Case 2: A 61-year-old man with a history of alcohol abuse was admitted in status epilepticus. He was intubated, and his seizures were controlled with IV diazepam and phenytoin. Signs of alcohol withdrawal subsequently developed, including agitation, fever, tachycardia, hypertension, and tremulousness, and the patient was maintained on IV diazepam. Over the initial 5 days, he received 4,850 mg of diazepam (ie, 970 g of propylene glycol). On the sixth hospital day, the anion gap increased to 21, serum bicarbonate decreased to 15 mmol/L, and pH decreased to 7.17. Creatinine remained unchanged. Serum osmolality was 386 mOsm/kg. Phenytoin was continued, and diazepam was changed to midazolam. Within 24 h, the metabolic abnormalities resolved. A propylene glycol level was 108 mg/dL.

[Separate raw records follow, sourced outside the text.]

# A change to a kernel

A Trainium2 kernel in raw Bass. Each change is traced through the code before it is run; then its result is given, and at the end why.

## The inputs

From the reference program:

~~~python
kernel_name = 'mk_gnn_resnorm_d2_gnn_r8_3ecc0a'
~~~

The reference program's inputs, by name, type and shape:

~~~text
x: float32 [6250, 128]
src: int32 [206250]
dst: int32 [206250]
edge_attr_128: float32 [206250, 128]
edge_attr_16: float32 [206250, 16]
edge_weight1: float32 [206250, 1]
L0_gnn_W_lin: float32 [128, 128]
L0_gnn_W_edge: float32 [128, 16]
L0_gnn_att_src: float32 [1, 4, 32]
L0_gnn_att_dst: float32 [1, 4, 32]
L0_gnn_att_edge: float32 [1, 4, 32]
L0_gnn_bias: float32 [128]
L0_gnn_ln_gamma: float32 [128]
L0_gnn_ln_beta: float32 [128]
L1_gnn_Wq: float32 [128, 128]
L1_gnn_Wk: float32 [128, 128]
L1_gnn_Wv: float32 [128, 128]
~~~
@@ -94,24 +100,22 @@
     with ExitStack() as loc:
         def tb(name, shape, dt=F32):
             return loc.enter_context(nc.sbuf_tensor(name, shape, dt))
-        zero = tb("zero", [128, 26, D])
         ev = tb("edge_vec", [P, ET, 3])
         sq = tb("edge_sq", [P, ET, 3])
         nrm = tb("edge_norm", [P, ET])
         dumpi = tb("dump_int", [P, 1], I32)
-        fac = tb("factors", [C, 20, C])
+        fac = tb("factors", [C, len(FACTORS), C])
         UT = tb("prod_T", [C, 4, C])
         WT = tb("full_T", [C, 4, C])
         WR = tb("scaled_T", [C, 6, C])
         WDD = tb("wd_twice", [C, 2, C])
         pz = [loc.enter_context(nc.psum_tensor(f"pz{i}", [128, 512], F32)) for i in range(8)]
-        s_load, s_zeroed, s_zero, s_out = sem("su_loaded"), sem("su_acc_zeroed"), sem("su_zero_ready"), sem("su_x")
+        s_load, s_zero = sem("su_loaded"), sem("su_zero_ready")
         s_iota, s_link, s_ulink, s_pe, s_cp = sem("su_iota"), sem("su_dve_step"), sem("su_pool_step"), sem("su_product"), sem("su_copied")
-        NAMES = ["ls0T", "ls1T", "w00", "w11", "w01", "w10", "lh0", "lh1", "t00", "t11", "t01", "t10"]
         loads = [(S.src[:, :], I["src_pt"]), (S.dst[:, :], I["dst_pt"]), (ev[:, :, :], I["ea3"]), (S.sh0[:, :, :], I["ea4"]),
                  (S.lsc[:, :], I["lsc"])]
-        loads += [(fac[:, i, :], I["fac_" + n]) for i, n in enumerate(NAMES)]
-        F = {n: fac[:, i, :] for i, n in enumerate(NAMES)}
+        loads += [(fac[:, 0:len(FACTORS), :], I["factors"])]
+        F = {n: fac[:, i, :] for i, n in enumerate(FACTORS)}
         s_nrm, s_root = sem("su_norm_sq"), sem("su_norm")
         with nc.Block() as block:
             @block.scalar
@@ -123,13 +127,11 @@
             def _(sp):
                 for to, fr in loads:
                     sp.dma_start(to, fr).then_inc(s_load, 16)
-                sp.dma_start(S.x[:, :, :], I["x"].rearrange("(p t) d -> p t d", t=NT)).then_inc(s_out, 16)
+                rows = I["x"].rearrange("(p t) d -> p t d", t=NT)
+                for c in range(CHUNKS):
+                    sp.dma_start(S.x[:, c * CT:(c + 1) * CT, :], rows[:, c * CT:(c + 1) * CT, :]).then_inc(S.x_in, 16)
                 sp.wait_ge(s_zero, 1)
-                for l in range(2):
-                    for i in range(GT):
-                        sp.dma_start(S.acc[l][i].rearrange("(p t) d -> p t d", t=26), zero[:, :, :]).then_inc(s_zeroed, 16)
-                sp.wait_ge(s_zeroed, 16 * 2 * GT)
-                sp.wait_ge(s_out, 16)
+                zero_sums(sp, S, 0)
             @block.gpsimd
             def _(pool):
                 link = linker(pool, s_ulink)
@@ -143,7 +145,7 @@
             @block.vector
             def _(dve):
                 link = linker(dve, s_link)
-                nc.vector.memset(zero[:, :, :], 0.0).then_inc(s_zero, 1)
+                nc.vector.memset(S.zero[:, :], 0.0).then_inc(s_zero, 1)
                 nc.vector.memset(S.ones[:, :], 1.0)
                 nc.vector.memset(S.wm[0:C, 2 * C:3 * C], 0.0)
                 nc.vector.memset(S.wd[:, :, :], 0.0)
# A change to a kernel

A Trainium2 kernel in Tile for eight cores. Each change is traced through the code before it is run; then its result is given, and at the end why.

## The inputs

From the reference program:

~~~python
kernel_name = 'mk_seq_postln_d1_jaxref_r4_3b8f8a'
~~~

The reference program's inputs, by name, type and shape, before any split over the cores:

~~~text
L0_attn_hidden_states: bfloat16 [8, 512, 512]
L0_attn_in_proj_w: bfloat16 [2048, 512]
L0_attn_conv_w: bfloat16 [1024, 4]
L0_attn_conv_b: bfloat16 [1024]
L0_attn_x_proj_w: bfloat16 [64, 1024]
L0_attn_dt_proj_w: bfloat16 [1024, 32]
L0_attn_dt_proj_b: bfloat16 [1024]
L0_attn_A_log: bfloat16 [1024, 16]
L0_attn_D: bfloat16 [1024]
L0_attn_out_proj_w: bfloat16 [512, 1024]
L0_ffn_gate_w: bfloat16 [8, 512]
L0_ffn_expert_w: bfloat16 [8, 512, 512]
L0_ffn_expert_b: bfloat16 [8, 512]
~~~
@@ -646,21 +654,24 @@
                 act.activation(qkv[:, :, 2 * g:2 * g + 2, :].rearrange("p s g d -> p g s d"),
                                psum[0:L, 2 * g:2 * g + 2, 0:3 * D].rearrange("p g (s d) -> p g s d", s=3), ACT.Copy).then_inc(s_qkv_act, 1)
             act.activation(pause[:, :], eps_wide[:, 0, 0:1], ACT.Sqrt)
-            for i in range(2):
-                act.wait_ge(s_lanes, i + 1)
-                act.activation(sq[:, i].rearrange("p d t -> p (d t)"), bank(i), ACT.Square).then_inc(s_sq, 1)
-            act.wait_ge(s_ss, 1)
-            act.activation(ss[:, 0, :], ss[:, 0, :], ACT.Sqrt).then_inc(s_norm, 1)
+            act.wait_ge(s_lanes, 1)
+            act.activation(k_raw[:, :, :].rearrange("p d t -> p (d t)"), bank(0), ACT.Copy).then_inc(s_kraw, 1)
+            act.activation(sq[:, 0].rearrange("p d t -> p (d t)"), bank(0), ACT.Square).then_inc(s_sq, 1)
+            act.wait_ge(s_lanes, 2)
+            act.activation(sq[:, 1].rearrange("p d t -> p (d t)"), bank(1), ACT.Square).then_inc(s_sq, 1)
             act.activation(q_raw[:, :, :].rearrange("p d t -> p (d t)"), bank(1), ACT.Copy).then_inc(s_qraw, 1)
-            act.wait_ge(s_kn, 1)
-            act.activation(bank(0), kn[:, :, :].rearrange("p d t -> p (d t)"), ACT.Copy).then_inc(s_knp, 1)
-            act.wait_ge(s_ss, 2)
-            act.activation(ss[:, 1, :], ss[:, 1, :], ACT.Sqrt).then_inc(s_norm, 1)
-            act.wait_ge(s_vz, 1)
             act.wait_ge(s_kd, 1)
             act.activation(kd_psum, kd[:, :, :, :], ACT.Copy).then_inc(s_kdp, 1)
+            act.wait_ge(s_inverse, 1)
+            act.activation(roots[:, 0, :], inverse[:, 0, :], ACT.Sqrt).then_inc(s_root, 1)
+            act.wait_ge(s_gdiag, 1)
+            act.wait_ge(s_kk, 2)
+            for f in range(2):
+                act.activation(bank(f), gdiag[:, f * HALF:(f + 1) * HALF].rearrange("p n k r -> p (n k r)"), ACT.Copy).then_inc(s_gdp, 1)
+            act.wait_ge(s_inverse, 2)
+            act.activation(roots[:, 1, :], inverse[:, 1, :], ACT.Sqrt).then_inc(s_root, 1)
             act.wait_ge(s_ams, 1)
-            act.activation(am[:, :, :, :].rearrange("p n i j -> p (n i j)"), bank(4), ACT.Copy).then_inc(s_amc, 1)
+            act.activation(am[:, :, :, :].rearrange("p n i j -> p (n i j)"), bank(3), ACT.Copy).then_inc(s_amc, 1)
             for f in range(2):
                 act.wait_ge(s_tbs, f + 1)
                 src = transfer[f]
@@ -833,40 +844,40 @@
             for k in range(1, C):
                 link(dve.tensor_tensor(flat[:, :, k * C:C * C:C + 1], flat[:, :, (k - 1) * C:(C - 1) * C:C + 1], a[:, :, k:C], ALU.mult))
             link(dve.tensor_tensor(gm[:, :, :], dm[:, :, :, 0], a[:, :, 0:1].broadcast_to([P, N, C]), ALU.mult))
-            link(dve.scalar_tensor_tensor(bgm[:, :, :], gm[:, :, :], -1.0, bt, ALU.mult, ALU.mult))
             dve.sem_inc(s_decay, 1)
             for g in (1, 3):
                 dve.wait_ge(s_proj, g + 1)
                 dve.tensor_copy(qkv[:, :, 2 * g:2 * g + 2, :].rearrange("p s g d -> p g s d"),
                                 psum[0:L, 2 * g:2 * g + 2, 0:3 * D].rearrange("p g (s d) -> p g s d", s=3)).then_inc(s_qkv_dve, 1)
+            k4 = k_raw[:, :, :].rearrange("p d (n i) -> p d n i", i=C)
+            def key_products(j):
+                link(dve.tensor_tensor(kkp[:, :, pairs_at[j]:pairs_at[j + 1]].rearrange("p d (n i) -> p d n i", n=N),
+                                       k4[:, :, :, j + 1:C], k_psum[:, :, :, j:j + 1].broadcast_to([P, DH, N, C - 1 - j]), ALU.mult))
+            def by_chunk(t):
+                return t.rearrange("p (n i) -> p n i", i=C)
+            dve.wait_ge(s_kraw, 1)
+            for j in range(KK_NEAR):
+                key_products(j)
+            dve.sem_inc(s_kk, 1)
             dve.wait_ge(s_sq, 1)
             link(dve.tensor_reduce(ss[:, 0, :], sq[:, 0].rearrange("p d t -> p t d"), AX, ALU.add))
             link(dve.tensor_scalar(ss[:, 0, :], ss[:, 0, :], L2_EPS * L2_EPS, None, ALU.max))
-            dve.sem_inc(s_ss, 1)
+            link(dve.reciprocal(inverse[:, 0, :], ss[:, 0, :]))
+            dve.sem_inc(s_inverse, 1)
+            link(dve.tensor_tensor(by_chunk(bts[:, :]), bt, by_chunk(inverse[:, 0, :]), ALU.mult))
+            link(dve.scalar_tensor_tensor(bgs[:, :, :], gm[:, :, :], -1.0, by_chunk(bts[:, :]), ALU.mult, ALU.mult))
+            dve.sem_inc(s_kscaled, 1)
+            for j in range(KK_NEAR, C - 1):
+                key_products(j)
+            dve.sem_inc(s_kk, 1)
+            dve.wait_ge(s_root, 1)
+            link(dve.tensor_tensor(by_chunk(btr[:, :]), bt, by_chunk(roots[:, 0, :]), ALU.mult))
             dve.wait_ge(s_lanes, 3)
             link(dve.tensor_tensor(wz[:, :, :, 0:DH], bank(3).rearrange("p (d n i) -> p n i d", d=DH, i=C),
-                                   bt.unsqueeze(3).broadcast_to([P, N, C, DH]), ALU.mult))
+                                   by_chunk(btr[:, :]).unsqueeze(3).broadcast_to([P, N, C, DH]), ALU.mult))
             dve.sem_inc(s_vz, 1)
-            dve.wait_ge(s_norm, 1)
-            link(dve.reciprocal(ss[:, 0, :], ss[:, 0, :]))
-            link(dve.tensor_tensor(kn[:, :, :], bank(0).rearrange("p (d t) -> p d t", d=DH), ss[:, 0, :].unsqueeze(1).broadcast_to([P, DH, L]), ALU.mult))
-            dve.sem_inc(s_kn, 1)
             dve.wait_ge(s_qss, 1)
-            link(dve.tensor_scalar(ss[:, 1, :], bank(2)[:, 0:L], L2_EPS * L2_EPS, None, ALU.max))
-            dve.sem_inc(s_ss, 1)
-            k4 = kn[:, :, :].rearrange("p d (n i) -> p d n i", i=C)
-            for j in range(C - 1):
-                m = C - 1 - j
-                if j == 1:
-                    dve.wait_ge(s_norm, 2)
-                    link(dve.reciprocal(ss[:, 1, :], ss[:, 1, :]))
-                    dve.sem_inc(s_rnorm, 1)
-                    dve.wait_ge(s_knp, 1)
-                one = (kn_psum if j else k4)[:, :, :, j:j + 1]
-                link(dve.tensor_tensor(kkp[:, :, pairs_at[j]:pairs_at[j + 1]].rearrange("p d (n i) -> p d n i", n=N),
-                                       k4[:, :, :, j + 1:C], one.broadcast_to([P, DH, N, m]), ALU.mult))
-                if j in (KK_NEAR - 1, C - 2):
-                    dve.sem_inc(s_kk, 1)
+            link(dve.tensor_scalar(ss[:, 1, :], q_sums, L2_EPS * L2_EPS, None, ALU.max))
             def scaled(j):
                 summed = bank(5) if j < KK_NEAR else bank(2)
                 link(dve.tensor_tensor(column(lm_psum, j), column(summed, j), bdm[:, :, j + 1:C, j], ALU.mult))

Case 3: A 41-year-old man with HIV was admitted with fever and cough due to Pneumocystis carinii pneumonia. He was treated with trimethoprim/sulfamethoxazole and prednisone; despite therapy, he progressed to ARDS. Continuous infusion of lorazepam was administered for sedation during mechanical ventilation. On the twenty-third day of IV lorazepam infusion, the anion gap increased from 10 to 19, creatinine increased from 0.8 to 1.4 mg/dL, and the patient became profoundly hypotensive, requiring two vasopressors. During the next 2 days, the anion gap increased to 24, serum bicarbonate fell from 27 to 21 mmol/L, and creatinine increased to 1.9 mg/dL. Sepsis was considered; however, all cultures results were negative and the patient failed to respond to broad-spectrum antibiotics. Serum lactate was 11 mEq/dL, and serum osmolality was 380 mOsm/kg. The patient had received 11 g of IV lorazepam (ie, 4,565 g of propylene glycol) over the previous 25 days. Lorazepam was discontinued, and midazolam was substituted. All other infusions were unchanged. Within 24 h, the vasopressors were discontinued, the anion gap decreased to 18, serum bicarbonate increased to 28 mmol/L, serum creatinine decreased to 1.0 mg/dL, and serum osmolality fell to 326 mOsm/kg. A propylene glycol level was not measured.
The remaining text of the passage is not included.